Done - Render external links differently based on configuration in LocalSettings.php
Done - Create a sample config that would work with www.archive.org.
Done - Create a sample config that would work with wikiwix.org.
Done - Create a sample config that would work with a local spidering system.
Done - Internationalize any UI that needs it (the word that appears in the "archive" link, anything else?)
Done, I think?
Theme: queueing links for spidering
- On article save, get external links.
Done - On article save, get external links, place into a queue.
Done - Write another program that can consume links from the queue and prints it to the screen.
Done - Ensure that another program invoked at the same time doesn't contend with the other one.
- Create a permanent blacklist for domains we don't want to spider.
Sort of done (the blacklist table is checked but there is no UI to populate it) - Ensure that any Wiki administrator can edit this blacklist.
Not done (I'm holding off on this for now, will come back to it later) - Ensure that we don't queue such links for archival.
Done
Theme: spidering a link and storing HTML.
- Expand the program above to invoke wget to spider the link.
Done (at least partially, there are still some lingering problems with meta tags not being followed and links not being rewritten properly. - Store these files in a permanent manner
Done (at least in the most basic manner, swift support has yet to be added)
Theme: linking to the stored HTML
- Create web handler for archived links stored locally.
Doing... - If the local file doesn't exist, show an interstitial page and then send users to the original URL.
- If the local file does exist, make it show a header, like Google Cache, with placeholder for content.
- If we think the content should be there but we still can't find it, show an error message.

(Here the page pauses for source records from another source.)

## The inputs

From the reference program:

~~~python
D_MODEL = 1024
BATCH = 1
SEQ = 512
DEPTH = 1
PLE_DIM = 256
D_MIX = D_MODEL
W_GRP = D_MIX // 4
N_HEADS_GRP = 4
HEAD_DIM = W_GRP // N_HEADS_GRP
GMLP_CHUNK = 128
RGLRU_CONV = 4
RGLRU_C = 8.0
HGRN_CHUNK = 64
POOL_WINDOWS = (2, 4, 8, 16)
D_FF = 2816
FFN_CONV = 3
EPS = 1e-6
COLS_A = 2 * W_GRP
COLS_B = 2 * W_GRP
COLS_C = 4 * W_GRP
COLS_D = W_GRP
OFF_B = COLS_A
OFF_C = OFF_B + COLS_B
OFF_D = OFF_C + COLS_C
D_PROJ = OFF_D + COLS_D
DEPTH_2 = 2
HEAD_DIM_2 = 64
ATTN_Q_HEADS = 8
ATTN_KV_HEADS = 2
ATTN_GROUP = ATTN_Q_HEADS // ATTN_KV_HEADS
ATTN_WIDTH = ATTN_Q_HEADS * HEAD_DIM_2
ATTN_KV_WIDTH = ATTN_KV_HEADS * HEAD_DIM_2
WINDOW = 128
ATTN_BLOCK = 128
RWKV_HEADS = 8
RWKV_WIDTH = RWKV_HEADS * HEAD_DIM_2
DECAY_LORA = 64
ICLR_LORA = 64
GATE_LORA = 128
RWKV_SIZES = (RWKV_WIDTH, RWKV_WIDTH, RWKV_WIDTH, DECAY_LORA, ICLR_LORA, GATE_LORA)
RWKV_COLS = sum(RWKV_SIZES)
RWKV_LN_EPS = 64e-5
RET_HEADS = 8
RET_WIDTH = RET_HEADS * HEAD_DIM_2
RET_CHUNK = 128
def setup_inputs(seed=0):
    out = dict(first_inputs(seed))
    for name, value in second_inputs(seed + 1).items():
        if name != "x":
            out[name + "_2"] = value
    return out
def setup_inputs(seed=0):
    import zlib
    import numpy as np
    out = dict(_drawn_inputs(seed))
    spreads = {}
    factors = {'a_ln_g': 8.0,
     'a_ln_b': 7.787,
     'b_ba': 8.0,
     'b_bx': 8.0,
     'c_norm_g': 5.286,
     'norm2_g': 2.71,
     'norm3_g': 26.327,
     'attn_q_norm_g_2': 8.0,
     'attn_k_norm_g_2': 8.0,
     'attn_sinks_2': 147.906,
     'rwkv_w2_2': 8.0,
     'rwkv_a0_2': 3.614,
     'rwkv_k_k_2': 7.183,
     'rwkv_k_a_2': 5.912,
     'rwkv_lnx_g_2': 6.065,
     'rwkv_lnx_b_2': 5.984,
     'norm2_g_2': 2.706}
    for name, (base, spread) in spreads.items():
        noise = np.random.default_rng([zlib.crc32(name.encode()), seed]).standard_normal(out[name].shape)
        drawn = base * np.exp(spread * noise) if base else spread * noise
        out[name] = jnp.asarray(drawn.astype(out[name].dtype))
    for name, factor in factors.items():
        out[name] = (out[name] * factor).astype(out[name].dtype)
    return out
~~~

- Make it so the archive links within articles link to the locally archived content as described above.
Theme: feed for external archive partners
- decide on format for feed w/partner (Archive.org, etc.?)
Done
- Push from MediaWiki (hard) or Archive.org polls? (easier,)
Done They will pull via the API - What format -- RSS, ATOM, or something directly from API? http://www.mediawiki.org/wiki/API:Data_formats ?
Done Data format
- Push from MediaWiki (hard) or Archive.org polls? (easier,)
- figure out how to serve this format
Done
- make sure the job queue runs and actually inserts stuff into the queue
Done
Theme: putting it all together
- Create a way for links to be spidered automatically
- With exponential backoff, if the URL 404s
- Develop heuristics to decide if you should re-spider a link, or just use previously cached items.
- Develop heuristics to not spider & store links if determined to have malware.